Professional Development Day
From curating to CVs and cover letters, to grant-writing and image copyright, develop your skills at our Professional Development Day!
The Association for Art History’s Doctoral and Early Career Researcher (DECR) Committee presents the 2024 online Professional Development Day.
The Professional Development Day (this year spread across two days) offers professional advice, insights and career development opportunities targeted at those at doctoral and early career researcher stages in their career, but open to all. This online event is aimed at people working within disciplines that connect to art history in its widest sense, including arts practices, curating and other cultural fields. Themes include Curating, Grants and Bursaries, Copyright and Image Permissions and CVs and Cover letters.
This year’s programme includes a range of different presenters to discuss their professional experiences and offer advice and guidance, as well as provide a space for honest conversations about some of the challenges faced by arts professionals.
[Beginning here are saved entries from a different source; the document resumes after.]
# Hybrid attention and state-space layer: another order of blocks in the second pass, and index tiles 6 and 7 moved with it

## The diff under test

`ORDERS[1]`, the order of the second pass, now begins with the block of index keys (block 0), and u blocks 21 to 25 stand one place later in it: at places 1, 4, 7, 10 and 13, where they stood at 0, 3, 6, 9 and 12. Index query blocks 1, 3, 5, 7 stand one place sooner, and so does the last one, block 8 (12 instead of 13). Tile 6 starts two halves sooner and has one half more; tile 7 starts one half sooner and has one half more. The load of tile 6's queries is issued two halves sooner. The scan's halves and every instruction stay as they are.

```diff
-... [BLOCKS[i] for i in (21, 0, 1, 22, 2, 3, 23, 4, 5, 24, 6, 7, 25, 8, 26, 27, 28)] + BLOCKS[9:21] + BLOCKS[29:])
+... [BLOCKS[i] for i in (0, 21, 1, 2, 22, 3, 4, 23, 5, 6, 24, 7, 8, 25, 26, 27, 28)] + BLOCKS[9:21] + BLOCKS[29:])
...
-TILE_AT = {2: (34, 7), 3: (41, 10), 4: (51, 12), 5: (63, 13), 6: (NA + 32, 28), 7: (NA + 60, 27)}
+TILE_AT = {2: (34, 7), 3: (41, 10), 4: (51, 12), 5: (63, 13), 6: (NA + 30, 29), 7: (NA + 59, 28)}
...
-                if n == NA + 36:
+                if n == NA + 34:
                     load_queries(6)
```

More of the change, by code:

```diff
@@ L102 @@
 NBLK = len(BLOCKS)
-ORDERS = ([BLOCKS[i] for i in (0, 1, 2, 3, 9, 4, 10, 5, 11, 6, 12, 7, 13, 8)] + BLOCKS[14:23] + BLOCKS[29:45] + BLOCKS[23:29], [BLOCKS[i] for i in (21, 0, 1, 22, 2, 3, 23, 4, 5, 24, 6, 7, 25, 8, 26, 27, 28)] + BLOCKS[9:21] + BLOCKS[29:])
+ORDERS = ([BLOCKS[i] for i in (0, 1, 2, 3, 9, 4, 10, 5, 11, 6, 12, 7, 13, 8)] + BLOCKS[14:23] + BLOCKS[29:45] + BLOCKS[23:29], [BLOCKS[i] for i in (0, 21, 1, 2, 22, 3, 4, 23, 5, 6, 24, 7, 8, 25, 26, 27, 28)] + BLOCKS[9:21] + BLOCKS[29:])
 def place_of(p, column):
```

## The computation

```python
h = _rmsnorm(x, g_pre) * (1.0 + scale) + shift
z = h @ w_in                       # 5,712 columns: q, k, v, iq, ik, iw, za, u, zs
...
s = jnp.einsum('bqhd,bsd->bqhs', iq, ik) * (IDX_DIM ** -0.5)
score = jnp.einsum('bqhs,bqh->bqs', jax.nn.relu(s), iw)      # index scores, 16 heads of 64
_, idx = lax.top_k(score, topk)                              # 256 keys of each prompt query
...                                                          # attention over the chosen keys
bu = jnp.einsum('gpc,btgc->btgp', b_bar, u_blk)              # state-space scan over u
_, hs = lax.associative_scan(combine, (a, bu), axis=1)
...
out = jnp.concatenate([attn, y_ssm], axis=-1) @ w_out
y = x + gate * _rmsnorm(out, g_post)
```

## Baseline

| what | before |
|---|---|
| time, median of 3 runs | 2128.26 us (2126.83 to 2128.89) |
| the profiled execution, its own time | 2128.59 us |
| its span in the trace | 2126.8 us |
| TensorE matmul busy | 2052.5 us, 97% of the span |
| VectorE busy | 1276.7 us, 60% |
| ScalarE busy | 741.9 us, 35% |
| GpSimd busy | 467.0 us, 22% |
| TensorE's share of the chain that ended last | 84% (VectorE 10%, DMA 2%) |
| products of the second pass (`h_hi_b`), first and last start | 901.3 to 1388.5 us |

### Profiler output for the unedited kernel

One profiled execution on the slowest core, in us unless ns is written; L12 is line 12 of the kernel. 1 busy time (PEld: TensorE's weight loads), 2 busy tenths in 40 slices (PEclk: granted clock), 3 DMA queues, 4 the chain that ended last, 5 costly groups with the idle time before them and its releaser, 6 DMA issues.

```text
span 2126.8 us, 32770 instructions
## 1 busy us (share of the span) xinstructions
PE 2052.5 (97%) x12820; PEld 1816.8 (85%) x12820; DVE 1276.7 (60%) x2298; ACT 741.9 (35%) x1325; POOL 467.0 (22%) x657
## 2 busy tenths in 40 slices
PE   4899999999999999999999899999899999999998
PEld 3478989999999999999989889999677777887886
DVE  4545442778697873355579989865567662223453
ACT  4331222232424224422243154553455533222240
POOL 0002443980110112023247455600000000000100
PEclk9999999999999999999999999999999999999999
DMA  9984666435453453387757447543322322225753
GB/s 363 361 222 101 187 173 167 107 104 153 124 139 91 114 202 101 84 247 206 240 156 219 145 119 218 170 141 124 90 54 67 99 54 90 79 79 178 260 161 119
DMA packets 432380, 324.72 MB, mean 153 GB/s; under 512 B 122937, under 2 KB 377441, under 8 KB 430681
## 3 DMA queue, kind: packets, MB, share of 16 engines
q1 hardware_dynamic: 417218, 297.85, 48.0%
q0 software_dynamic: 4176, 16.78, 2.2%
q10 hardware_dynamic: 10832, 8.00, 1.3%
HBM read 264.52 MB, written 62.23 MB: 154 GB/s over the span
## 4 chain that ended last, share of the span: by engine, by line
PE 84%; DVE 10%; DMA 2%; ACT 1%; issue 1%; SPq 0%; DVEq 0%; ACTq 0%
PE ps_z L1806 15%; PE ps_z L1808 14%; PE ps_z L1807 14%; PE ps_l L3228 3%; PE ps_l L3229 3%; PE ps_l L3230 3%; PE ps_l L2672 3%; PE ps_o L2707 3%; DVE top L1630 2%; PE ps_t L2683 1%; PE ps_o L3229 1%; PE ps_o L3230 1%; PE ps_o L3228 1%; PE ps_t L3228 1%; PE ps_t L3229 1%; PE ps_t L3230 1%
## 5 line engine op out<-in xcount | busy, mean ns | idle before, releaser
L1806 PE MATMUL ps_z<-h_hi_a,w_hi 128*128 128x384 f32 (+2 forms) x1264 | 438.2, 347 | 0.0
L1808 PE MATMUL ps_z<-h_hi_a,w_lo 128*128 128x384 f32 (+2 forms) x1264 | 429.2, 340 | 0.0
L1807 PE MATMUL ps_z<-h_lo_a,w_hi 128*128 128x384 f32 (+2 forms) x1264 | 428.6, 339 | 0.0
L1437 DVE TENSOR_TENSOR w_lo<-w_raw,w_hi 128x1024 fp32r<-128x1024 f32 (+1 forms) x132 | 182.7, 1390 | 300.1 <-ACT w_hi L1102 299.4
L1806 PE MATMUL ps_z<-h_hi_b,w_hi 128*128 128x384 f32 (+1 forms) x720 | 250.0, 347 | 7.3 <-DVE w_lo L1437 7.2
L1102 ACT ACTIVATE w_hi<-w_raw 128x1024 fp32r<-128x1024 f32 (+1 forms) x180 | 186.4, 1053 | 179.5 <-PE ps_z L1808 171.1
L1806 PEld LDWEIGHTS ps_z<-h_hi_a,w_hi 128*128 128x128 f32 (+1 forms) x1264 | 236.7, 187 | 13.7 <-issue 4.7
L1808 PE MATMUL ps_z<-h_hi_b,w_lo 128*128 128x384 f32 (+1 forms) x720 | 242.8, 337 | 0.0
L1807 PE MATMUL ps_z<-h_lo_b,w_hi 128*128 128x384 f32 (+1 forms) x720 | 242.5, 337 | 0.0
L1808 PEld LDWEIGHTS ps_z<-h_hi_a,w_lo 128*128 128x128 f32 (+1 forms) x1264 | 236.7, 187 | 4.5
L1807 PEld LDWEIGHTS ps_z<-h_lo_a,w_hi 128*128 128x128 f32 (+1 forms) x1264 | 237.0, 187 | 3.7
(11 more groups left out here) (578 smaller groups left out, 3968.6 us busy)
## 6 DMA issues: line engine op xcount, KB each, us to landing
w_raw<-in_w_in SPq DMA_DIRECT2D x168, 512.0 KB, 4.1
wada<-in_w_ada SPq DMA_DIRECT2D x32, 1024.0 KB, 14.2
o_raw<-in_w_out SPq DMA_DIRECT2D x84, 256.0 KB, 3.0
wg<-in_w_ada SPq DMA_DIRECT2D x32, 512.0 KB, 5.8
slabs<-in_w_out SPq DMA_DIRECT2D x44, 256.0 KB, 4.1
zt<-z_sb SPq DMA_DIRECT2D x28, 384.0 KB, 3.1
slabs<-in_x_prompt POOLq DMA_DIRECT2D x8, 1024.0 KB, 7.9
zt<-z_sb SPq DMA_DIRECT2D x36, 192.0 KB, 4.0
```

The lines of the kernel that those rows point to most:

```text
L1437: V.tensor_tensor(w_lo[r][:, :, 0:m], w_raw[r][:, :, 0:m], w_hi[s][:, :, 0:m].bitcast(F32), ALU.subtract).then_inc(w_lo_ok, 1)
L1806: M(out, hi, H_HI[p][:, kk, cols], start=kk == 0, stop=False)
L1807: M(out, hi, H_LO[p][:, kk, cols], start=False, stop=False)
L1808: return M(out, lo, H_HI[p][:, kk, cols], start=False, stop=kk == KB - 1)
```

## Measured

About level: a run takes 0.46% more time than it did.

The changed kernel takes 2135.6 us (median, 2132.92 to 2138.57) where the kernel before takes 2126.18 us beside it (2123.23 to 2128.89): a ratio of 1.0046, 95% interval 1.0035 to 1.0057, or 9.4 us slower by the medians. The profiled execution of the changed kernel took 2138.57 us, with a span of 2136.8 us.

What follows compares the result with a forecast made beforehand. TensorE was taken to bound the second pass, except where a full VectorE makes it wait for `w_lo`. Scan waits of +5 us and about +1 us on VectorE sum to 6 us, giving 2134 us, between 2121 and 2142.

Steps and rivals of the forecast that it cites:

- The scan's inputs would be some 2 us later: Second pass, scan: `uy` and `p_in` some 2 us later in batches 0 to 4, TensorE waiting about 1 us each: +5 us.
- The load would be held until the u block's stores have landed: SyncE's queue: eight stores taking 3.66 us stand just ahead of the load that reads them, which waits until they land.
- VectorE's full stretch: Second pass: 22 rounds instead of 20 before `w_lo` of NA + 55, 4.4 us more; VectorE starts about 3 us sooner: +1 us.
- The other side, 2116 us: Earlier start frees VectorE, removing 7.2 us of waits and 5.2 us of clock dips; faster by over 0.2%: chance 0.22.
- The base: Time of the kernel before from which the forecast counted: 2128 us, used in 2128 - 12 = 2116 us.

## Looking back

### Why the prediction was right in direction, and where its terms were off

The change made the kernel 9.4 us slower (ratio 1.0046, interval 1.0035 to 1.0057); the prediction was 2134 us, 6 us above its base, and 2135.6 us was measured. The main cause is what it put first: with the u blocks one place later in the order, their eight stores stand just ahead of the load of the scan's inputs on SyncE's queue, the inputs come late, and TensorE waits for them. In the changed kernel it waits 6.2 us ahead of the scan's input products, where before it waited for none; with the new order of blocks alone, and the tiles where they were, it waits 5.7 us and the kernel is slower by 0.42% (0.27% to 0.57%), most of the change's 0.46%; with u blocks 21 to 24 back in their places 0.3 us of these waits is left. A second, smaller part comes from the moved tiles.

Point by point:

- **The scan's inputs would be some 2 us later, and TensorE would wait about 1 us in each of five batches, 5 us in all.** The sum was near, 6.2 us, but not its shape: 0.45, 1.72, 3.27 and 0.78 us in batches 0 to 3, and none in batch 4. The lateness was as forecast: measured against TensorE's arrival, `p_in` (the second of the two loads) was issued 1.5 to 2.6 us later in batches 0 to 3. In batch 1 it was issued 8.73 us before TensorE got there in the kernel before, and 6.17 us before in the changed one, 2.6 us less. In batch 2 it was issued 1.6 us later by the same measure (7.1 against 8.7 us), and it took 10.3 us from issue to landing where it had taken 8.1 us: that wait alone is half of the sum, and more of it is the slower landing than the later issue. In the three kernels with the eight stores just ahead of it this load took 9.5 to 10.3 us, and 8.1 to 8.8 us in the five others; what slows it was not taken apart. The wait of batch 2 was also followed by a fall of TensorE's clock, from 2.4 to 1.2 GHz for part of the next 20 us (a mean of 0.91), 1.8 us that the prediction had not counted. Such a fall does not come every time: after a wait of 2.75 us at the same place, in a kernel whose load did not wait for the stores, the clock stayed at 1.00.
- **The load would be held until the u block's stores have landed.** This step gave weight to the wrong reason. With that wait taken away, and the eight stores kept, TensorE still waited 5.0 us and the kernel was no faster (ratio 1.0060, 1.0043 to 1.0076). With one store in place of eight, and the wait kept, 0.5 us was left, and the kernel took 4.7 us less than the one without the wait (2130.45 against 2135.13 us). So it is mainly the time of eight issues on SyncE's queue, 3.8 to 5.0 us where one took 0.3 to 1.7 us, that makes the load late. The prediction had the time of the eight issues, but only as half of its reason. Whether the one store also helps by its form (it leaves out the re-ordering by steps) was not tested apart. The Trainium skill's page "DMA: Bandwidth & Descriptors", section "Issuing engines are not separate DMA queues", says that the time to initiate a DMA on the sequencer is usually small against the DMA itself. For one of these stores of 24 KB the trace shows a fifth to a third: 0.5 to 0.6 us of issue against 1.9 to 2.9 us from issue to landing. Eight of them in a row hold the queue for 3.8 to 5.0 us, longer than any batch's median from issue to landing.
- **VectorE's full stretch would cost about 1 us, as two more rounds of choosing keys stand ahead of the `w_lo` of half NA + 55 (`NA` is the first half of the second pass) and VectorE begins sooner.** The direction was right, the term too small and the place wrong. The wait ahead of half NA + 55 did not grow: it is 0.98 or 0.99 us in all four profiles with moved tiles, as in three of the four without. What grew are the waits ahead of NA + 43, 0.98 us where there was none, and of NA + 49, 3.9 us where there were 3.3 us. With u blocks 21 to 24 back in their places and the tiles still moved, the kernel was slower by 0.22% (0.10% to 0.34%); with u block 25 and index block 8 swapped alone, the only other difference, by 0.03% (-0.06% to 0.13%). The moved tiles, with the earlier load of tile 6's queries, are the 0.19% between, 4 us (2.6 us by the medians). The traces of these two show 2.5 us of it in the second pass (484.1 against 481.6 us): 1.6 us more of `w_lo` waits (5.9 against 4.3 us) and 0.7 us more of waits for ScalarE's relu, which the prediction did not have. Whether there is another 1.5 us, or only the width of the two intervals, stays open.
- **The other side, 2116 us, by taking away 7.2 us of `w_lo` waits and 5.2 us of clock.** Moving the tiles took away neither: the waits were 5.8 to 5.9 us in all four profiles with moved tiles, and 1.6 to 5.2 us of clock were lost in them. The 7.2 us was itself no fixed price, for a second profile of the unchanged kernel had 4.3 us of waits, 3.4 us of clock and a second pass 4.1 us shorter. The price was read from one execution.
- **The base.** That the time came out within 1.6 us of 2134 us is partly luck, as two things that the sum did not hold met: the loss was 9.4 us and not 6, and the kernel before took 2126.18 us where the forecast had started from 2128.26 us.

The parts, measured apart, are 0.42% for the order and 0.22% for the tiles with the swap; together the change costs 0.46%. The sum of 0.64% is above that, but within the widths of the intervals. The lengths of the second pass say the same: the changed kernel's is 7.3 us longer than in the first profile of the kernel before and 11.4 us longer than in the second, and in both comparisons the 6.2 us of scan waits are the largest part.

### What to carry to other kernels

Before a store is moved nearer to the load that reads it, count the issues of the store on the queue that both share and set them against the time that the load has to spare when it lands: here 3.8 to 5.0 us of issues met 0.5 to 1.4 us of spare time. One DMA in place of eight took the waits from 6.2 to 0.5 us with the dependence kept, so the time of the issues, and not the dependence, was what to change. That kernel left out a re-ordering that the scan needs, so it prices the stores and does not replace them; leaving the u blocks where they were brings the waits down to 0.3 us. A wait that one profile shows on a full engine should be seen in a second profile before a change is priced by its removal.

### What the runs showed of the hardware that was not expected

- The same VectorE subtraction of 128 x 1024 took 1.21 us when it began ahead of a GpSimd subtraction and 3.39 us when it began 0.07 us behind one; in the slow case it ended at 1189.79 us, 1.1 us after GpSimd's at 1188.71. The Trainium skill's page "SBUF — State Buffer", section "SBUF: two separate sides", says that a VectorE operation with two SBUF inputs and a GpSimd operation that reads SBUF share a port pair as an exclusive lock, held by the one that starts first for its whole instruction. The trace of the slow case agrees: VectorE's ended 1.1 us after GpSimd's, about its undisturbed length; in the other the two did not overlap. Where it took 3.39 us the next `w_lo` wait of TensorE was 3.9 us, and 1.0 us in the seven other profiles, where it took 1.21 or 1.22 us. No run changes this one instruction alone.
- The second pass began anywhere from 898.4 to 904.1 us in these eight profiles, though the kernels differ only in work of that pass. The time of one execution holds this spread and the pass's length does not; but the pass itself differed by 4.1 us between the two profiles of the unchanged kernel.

As part of this year’s programme, these sessions will be a mix of panel discussions and more practical workshops. For the workshops, the Doctoral and Early Career Research Committee invites participants to anonymously submit working drafts of grant applications and/or CVs. This will help tailor these sessions to support the current problems and challenges faced by doctoral and early career researchers in these areas.
Programme
Monday 20 May, 13.30-16.30
Curating / Galleries: Round Table
13:30-14:30
Jennifer Powell, Director, Barber Institute of Fine Arts, University of Birmingham
John Chu, Senior Curator of Pictures and Sculpture / Senior Curator for Midlands at National Trust
Maryam Ohadi-Hamadani, Lecturer in Modern and Contemporary Art, Edinburgh College Art, University of Edinburgh
This panel will explore various models of curating and working with galleries, including guest curating as a means of disseminating research in art and art history. We will consider practical issues in working in gallery contexts of different scales and formats.
Grants & Bursaries: Workshop
15:00-16:30
Jo Cottrell, Development Manager, Association for Art History
Martin Myrone, Head of Grants, Fellowships, & Networks, Paul Mellon Centre
Have you ever wondered how to write a successful grant or bursary application? This workshop will explore processes and strategies for writing clear, concise, and effective funding proposals.
Once booked, you can use this link to upload your CV (and/or any questions you have about it) to help tailor the session.
Tuesday 21 May, 10.00 - 13.00
Copyright & Images Permissions: Seminar
10.00-11.00
Victoria Hooper, Head of Licensing, DACS
Publishing and disseminating research in art history often involves complex negotiations of image permissions. In this session, our invited specialists will discuss key issues and best practices around copyright and permissions for images in academic publishing contexts.
CVs & Cover Letters: Workshop
11.30-13:00
Stephanie O’Rourke, Senior Lecturer in Art History at the University of St Andrews.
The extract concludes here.